What you return must be the complete listing, unchanged.

## RECORDED DATA
════

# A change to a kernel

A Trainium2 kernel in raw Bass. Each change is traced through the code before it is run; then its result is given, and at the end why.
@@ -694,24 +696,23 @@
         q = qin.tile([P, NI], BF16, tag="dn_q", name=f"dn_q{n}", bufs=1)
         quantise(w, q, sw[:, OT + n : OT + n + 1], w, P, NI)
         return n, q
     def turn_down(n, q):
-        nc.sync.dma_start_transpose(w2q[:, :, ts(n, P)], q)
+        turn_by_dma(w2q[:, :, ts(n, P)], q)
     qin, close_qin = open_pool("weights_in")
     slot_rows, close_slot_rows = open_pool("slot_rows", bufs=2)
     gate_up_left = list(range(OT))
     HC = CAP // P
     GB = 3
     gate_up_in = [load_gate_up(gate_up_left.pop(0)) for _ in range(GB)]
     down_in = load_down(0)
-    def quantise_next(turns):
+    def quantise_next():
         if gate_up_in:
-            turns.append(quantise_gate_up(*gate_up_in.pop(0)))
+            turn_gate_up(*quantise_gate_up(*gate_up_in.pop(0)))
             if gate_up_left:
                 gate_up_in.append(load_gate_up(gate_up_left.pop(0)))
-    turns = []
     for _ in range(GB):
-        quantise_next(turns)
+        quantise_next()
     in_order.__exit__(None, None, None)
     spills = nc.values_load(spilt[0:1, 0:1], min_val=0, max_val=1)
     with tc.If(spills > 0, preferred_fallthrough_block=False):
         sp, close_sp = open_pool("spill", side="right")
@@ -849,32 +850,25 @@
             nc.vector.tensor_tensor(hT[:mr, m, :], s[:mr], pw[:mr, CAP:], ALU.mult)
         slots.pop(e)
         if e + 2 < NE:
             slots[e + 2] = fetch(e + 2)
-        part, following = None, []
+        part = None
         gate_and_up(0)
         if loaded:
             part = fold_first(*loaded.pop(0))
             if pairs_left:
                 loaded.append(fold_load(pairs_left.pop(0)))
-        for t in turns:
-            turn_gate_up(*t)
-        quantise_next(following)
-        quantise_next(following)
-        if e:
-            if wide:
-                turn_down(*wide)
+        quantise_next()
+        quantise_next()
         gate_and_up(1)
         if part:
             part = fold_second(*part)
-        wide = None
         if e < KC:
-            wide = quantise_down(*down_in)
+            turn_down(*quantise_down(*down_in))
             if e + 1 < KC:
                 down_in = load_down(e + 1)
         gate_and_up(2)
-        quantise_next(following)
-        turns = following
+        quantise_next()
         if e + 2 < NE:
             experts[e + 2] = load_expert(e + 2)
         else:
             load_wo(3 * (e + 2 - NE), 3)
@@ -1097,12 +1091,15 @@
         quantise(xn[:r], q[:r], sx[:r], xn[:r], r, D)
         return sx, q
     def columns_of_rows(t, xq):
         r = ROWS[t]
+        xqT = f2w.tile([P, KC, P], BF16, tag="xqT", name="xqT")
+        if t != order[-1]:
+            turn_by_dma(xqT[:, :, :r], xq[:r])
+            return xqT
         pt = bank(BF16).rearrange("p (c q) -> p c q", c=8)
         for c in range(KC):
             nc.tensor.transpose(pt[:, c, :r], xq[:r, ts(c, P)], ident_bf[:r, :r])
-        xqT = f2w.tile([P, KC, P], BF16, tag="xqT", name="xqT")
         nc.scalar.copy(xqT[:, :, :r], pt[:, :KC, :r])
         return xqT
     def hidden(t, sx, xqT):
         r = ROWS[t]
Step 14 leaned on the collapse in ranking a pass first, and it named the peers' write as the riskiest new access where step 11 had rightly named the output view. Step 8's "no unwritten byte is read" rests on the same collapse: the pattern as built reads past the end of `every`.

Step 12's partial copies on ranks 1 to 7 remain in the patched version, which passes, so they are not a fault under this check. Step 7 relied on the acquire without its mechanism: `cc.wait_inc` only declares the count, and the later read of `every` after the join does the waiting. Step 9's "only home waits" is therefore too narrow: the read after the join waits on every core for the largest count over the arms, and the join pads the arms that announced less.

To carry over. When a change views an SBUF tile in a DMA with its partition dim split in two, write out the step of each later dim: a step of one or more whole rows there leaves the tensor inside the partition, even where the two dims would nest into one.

════

## ANSWER
# A change to a kernel

A Trainium2 kernel in raw Bass. Each change is traced through the code before it is run; then its result is given, and at the end why.
@@ -694,24 +696,23 @@
         q = qin.tile([P, NI], BF16, tag="dn_q", name=f"dn_q{n}", bufs=1)
         quantise(w, q, sw[:, OT + n : OT + n + 1], w, P, NI)
         return n, q
     def turn_down(n, q):
-        nc.sync.dma_start_transpose(w2q[:, :, ts(n, P)], q)
+        turn_by_dma(w2q[:, :, ts(n, P)], q)
     qin, close_qin = open_pool("weights_in")
     slot_rows, close_slot_rows = open_pool("slot_rows", bufs=2)
     gate_up_left = list(range(OT))
     HC = CAP // P
     GB = 3
     gate_up_in = [load_gate_up(gate_up_left.pop(0)) for _ in range(GB)]
     down_in = load_down(0)
-    def quantise_next(turns):
+    def quantise_next():
         if gate_up_in:
-            turns.append(quantise_gate_up(*gate_up_in.pop(0)))
+            turn_gate_up(*quantise_gate_up(*gate_up_in.pop(0)))
             if gate_up_left:
                 gate_up_in.append(load_gate_up(gate_up_left.pop(0)))
-    turns = []
     for _ in range(GB):
-        quantise_next(turns)
+        quantise_next()
     in_order.__exit__(None, None, None)
     spills = nc.values_load(spilt[0:1, 0:1], min_val=0, max_val=1)
     with tc.If(spills > 0, preferred_fallthrough_block=False):
         sp, close_sp = open_pool("spill", side="right")
@@ -849,32 +850,25 @@
             nc.vector.tensor_tensor(hT[:mr, m, :], s[:mr], pw[:mr, CAP:], ALU.mult)
         slots.pop(e)
         if e + 2 < NE:
             slots[e + 2] = fetch(e + 2)
-        part, following = None, []
+        part = None
         gate_and_up(0)
         if loaded:
             part = fold_first(*loaded.pop(0))
             if pairs_left:
                 loaded.append(fold_load(pairs_left.pop(0)))
-        for t in turns:
-            turn_gate_up(*t)
-        quantise_next(following)
-        quantise_next(following)
-        if e:
-            if wide:
-                turn_down(*wide)
+        quantise_next()
+        quantise_next()
         gate_and_up(1)
         if part:
             part = fold_second(*part)
-        wide = None
         if e < KC:
-            wide = quantise_down(*down_in)
+            turn_down(*quantise_down(*down_in))
             if e + 1 < KC:
                 down_in = load_down(e + 1)
         gate_and_up(2)
-        quantise_next(following)
-        turns = following
+        quantise_next()
         if e + 2 < NE:
             experts[e + 2] = load_expert(e + 2)
         else:
             load_wo(3 * (e + 2 - NE), 3)
@@ -1097,12 +1091,15 @@
         quantise(xn[:r], q[:r], sx[:r], xn[:r], r, D)
         return sx, q
     def columns_of_rows(t, xq):
         r = ROWS[t]
+        xqT = f2w.tile([P, KC, P], BF16, tag="xqT", name="xqT")
+        if t != order[-1]:
+            turn_by_dma(xqT[:, :, :r], xq[:r])
+            return xqT
         pt = bank(BF16).rearrange("p (c q) -> p c q", c=8)
         for c in range(KC):
             nc.tensor.transpose(pt[:, c, :r], xq[:r, ts(c, P)], ident_bf[:r, :r])
-        xqT = f2w.tile([P, KC, P], BF16, tag="xqT", name="xqT")
         nc.scalar.copy(xqT[:, :, :r], pt[:, :KC, :r])
         return xqT
     def hidden(t, sx, xqT):
         r = ROWS[t]
Step 14 leaned on the collapse in ranking a pass first, and it named the peers' write as the riskiest new access where step 11 had rightly named the output view. Step 8's "no unwritten byte is read" rests on the same collapse: the pattern as built reads past the end of `every`.

Step 12's partial copies on ranks 1 to 7 remain in the patched version, which passes, so they are not a fault under this check. Step 7 relied on the acquire without its mechanism: `cc.wait_inc` only declares the count, and the later read of `every` after the join does the waiting. Step 9's "only home waits" is therefore too narrow: the read after the join waits on every core for the largest count over the arms, and the join pads the arms that announced less.

To carry over. When a change views an SBUF tile in a DMA with its partition dim split in two, write out the step of each later dim: a step of one or more whole rows there leaves the tensor inside the partition, even where the two dims would nest into one.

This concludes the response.